GIVEN INFORMATION:
· · · · · · ·

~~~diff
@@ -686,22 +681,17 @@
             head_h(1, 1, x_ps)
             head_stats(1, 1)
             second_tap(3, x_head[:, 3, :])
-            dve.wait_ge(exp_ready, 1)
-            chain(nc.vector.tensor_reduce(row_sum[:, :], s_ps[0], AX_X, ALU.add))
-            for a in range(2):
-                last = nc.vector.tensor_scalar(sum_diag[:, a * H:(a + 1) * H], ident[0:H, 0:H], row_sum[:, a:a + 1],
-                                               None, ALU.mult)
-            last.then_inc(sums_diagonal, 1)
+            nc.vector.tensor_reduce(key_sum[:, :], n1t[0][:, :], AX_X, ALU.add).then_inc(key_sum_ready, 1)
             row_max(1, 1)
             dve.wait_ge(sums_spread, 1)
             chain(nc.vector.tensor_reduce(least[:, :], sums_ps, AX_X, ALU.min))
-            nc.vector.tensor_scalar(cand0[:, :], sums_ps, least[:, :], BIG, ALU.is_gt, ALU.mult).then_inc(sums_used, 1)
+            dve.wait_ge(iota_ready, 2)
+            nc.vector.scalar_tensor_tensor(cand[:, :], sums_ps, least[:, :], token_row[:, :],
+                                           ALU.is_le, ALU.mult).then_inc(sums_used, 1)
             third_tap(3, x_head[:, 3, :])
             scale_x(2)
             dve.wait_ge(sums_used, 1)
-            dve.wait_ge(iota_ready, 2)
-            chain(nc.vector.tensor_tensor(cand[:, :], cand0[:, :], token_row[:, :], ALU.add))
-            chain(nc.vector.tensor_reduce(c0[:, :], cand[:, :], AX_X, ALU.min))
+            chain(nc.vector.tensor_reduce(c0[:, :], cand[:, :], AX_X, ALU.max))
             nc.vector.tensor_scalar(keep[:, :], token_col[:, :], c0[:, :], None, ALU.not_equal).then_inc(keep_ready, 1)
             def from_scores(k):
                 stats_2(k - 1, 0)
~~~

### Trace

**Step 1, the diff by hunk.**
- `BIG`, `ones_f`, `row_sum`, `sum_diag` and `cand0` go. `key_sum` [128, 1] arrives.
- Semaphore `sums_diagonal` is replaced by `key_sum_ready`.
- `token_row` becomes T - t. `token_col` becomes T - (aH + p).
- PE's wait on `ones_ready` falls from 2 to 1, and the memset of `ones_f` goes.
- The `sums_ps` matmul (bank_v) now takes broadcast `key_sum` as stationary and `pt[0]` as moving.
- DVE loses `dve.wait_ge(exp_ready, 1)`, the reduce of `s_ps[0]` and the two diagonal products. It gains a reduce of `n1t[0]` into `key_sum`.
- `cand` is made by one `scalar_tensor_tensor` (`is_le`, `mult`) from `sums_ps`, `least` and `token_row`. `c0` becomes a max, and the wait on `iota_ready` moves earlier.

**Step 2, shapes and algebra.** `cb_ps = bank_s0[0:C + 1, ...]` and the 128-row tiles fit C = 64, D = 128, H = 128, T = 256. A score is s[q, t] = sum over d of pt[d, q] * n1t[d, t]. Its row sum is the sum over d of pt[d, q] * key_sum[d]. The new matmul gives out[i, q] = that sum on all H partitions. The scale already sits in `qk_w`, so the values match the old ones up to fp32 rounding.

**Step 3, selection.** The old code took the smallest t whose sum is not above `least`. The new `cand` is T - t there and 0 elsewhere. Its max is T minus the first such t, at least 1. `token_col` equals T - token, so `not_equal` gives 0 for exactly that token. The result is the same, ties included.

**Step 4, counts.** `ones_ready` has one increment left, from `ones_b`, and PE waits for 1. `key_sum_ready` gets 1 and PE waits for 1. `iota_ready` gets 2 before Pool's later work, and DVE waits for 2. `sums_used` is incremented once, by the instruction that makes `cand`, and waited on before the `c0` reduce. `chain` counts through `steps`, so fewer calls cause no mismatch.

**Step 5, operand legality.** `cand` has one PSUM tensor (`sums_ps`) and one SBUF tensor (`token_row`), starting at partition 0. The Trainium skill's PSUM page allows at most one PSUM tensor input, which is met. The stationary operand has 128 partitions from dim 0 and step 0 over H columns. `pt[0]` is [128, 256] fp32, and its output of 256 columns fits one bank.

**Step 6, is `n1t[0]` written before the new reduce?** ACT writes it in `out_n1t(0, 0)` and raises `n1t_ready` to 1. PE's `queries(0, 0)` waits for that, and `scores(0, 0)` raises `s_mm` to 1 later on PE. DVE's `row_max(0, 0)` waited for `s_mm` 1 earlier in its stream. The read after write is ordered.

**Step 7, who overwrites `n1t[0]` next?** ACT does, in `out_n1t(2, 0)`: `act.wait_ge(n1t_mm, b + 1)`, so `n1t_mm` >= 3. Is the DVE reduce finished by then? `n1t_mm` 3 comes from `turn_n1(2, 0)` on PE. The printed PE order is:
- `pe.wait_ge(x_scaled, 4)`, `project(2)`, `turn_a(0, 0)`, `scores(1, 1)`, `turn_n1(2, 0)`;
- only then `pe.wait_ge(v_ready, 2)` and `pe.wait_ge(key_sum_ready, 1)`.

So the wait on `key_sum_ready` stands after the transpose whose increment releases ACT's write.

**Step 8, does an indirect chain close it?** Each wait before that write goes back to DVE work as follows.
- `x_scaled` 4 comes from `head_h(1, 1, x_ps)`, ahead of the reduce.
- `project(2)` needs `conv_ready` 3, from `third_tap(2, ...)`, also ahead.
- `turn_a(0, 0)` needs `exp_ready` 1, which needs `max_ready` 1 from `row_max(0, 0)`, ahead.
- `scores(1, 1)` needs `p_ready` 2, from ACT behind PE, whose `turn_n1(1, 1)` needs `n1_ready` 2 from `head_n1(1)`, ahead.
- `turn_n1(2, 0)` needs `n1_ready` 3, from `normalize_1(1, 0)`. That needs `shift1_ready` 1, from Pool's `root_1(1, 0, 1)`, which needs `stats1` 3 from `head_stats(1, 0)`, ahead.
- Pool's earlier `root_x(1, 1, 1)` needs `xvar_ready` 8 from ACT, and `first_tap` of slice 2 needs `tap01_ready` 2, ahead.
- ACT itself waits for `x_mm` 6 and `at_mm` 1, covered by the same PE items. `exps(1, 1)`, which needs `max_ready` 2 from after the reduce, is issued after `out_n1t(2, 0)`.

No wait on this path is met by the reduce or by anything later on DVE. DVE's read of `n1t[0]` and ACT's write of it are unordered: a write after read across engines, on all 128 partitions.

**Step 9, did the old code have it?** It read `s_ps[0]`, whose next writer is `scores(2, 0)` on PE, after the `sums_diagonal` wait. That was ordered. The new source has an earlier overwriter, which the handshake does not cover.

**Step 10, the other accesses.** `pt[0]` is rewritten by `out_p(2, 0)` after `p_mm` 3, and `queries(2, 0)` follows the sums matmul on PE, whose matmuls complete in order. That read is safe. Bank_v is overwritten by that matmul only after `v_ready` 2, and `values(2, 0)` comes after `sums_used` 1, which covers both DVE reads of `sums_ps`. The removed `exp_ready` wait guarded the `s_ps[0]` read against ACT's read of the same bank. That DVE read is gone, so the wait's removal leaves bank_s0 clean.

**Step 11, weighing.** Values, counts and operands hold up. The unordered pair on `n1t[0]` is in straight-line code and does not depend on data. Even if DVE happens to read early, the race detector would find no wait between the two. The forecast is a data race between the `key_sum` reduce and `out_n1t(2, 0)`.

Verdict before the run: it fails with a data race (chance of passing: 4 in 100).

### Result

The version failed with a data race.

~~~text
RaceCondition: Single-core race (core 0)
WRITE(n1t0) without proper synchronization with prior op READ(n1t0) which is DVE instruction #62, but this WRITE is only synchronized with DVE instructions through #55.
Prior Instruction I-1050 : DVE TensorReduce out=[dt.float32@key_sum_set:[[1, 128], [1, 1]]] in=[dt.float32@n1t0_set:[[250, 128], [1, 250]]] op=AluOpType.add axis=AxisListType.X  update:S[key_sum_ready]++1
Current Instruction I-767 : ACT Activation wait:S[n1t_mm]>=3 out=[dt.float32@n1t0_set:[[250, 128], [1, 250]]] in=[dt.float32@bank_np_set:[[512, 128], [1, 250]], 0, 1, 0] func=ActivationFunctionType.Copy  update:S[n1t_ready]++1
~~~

· · · · · · ·

TO DO: Those lines of the records that contain the string "with" should be identified and copied.

EXERCISE OUTPUT:
Verdict before the run: it fails with a data race (chance of passing: 4 in 100).
The version failed with a data race.
WRITE(n1t0) without proper synchronization with prior op READ(n1t0) which is DVE instruction #62, but this WRITE is only synchronized with DVE instructions through #55.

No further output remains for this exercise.